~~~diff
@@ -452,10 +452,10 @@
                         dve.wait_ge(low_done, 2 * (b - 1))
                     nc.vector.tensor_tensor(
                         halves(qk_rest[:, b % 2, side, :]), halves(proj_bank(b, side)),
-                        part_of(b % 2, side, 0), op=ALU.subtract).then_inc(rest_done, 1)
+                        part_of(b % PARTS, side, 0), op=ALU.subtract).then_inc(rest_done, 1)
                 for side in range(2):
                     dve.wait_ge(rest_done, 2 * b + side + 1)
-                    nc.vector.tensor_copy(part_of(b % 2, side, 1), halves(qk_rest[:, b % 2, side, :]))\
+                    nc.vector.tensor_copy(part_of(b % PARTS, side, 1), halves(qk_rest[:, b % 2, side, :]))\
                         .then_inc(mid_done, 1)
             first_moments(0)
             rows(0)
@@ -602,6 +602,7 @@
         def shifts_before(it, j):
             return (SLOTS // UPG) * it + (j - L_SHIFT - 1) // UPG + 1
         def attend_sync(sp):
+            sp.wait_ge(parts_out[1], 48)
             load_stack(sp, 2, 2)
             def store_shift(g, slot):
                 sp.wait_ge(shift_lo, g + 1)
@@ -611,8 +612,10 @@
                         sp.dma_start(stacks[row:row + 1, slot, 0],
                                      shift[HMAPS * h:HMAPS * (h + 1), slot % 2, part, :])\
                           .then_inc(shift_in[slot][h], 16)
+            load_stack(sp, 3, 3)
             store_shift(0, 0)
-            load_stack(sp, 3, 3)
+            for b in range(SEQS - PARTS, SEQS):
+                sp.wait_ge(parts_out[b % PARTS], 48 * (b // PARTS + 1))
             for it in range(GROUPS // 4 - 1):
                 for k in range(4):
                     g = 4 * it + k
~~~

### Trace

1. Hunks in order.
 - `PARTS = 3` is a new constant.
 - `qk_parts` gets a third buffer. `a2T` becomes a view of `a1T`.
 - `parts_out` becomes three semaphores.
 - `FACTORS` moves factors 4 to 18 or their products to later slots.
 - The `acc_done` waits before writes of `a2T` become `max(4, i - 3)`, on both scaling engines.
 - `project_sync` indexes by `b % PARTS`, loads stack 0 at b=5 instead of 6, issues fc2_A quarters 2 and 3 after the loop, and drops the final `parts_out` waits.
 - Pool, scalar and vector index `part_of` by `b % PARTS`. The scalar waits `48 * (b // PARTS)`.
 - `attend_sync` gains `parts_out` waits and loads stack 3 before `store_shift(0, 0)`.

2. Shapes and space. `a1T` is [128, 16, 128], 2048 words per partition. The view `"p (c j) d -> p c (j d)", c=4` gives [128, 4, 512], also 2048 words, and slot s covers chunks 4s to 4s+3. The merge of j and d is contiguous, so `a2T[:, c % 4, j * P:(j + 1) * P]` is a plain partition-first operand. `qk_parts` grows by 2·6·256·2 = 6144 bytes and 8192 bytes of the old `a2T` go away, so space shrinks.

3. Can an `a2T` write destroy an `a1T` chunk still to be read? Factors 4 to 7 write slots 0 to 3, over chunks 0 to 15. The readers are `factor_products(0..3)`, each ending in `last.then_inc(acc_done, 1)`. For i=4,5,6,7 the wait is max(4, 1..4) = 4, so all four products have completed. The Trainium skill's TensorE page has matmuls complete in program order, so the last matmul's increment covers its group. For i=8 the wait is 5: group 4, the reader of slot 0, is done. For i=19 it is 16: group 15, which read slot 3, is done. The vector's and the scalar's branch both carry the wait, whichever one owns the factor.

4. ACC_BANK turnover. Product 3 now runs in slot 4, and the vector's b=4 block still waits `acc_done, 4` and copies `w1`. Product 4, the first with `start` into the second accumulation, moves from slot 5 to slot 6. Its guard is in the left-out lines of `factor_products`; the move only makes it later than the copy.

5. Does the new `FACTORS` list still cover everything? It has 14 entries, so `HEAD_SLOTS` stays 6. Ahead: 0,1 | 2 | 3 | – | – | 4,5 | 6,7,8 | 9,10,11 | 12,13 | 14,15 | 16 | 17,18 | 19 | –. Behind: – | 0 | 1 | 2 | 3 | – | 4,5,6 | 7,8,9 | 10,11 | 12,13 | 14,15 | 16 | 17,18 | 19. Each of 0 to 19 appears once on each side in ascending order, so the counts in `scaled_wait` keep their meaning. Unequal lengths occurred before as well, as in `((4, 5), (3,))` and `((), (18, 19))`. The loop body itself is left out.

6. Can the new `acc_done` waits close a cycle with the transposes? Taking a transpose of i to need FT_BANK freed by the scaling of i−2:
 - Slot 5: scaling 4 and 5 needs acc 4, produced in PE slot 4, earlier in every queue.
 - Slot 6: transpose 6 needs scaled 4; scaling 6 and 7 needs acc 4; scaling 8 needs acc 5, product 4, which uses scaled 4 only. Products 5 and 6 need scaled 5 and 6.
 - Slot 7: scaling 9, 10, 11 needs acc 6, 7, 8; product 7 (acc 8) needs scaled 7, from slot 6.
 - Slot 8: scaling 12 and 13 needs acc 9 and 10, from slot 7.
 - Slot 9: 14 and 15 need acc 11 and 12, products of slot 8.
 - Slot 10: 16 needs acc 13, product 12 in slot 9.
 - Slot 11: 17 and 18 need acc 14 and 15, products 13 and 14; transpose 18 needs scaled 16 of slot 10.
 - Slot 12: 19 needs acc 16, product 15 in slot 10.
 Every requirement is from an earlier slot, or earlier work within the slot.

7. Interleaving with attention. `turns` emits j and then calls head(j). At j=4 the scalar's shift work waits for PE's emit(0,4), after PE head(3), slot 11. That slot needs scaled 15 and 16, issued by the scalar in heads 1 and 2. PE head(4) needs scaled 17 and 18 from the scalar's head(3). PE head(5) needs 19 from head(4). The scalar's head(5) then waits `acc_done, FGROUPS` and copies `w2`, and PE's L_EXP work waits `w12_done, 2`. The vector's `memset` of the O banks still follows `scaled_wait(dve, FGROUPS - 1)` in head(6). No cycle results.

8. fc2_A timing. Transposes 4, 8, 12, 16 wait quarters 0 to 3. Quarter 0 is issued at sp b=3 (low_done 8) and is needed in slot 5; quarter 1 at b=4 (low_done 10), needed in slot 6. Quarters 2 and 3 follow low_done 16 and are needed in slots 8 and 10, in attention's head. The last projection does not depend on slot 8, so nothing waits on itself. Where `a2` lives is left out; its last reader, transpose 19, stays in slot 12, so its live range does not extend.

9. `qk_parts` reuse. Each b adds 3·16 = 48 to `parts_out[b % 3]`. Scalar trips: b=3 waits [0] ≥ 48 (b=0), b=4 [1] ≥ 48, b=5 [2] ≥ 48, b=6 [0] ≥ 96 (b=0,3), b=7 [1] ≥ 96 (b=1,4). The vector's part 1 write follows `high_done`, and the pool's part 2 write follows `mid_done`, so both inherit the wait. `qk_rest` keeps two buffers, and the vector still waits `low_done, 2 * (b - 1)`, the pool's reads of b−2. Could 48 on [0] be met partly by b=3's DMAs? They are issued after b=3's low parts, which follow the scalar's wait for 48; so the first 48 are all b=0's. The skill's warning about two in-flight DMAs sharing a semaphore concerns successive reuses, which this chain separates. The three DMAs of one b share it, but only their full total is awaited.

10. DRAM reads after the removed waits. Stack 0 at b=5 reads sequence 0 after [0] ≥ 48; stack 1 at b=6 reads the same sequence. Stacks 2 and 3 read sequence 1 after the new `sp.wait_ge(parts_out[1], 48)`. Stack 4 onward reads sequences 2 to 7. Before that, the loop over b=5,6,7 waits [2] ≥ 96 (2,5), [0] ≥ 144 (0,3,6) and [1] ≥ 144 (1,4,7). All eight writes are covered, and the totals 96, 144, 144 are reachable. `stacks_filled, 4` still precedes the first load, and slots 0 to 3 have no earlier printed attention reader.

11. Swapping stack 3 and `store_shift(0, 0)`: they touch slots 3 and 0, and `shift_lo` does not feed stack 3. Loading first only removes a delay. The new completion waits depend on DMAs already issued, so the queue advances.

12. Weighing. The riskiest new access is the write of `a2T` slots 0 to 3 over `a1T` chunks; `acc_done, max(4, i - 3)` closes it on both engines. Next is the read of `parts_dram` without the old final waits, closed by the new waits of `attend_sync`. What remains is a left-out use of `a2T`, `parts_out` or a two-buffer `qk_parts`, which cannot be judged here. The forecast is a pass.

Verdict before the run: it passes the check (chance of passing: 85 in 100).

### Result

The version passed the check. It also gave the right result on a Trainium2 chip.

• [What is expected] Go through the entries above and report each line with the string "later" in it.

• [Task output]
 - `FACTORS` moves factors 4 to 18 or their products to later slots.
4. ACC_BANK turnover. Product 3 now runs in slot 4, and the vector's b=4 block still waits `acc_done, 4` and copies `w1`. Product 4, the first with `start` into the second accumulation, moves from slot 5 to slot 6. Its guard is in the left-out lines of `factor_products`; the move only makes it later than the copy.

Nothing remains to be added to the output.